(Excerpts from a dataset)
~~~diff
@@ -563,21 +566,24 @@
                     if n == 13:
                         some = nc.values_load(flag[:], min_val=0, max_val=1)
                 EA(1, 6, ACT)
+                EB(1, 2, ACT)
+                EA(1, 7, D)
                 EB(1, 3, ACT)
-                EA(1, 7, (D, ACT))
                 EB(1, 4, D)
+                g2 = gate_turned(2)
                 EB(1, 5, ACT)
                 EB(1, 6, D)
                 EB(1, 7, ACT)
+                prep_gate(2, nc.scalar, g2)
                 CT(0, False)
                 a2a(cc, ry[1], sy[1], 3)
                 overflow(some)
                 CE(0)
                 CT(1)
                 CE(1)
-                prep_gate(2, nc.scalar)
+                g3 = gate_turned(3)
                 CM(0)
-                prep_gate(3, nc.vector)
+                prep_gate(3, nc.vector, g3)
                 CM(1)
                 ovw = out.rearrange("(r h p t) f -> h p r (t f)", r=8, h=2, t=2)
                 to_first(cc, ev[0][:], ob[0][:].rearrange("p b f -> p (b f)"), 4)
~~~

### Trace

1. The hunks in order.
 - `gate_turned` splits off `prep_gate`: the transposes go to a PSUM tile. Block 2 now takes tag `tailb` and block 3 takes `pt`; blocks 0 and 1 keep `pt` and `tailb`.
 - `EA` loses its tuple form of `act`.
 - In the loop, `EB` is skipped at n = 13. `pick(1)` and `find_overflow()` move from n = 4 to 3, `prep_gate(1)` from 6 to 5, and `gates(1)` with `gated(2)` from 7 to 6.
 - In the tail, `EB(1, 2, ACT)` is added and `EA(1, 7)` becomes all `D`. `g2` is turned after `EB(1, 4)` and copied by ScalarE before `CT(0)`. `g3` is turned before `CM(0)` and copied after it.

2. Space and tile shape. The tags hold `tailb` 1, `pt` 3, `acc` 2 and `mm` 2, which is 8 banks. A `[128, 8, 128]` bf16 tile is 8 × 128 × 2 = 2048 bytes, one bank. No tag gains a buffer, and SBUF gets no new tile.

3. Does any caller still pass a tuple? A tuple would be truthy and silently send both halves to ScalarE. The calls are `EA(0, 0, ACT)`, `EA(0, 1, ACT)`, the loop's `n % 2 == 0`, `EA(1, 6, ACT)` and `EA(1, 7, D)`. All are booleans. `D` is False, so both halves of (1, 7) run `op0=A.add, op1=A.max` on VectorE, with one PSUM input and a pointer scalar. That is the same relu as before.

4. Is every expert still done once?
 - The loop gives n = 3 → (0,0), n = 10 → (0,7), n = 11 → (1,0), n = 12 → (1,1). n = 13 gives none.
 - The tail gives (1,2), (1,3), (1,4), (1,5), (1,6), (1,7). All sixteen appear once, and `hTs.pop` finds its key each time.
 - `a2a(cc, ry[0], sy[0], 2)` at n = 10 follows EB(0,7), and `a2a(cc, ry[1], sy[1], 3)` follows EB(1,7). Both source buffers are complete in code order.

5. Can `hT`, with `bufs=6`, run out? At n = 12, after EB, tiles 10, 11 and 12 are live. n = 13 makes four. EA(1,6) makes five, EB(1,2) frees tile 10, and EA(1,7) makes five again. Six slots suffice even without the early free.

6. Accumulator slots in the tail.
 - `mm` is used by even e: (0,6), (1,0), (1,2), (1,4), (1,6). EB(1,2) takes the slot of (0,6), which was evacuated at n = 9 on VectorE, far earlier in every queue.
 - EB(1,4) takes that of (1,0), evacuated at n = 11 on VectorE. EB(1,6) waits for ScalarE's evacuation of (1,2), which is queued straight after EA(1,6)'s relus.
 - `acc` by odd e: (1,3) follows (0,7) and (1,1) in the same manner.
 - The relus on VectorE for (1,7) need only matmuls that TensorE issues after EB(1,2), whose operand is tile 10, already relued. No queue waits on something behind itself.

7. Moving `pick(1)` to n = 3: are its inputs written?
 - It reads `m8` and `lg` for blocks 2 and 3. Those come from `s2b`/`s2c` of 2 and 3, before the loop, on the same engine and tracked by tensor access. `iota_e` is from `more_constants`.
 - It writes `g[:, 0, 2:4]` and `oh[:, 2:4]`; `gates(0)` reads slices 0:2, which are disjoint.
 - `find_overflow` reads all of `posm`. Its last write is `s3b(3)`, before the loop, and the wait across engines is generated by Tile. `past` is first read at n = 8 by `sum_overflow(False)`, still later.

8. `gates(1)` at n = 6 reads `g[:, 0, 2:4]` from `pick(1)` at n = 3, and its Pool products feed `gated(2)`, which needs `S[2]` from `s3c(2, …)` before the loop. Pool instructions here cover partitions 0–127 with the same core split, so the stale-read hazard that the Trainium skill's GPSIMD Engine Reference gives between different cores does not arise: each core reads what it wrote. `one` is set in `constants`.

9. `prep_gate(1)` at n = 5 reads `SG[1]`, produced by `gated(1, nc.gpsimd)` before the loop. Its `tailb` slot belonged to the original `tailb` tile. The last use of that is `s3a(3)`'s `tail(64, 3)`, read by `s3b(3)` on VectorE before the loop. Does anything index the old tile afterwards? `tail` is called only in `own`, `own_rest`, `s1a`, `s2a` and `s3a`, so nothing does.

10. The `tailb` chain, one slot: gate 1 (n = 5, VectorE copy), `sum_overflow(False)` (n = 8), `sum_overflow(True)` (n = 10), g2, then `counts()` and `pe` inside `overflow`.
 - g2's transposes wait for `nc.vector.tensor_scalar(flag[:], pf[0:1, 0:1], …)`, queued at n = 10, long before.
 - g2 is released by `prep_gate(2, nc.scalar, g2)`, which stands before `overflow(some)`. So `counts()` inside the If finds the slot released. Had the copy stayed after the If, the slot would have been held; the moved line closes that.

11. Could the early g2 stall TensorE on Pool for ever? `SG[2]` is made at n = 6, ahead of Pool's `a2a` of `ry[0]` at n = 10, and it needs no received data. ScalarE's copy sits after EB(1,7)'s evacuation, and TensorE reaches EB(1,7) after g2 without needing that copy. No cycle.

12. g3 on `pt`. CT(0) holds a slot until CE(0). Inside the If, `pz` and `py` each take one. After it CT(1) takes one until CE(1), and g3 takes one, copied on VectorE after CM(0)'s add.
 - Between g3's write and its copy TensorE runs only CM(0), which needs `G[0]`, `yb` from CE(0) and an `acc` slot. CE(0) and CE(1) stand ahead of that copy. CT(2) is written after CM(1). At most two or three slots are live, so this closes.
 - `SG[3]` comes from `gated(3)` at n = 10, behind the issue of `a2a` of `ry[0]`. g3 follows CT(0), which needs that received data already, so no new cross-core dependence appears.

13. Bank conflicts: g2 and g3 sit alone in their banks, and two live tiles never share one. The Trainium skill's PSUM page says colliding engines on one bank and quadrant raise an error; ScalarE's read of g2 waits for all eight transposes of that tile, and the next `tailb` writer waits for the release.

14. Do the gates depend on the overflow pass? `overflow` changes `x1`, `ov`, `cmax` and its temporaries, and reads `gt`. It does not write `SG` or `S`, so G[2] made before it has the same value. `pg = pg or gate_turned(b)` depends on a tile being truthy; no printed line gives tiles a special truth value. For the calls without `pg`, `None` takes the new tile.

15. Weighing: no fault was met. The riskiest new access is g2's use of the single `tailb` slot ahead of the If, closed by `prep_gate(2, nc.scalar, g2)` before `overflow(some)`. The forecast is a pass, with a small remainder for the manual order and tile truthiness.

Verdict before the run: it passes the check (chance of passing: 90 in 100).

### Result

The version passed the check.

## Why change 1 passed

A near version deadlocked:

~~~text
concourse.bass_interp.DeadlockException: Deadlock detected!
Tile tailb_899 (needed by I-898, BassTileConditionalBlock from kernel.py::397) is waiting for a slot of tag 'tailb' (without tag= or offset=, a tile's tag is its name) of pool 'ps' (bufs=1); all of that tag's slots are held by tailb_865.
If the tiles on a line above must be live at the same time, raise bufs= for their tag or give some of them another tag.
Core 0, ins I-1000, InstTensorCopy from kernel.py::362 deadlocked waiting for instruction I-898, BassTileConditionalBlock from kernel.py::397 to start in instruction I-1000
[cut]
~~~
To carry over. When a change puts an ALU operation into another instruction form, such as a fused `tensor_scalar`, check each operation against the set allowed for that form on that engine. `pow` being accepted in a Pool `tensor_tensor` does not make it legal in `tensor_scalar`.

**How to complete this task**
Going through the entries above, tally each line that has the word "counts". Answer with the number only.

**Response to the task**
2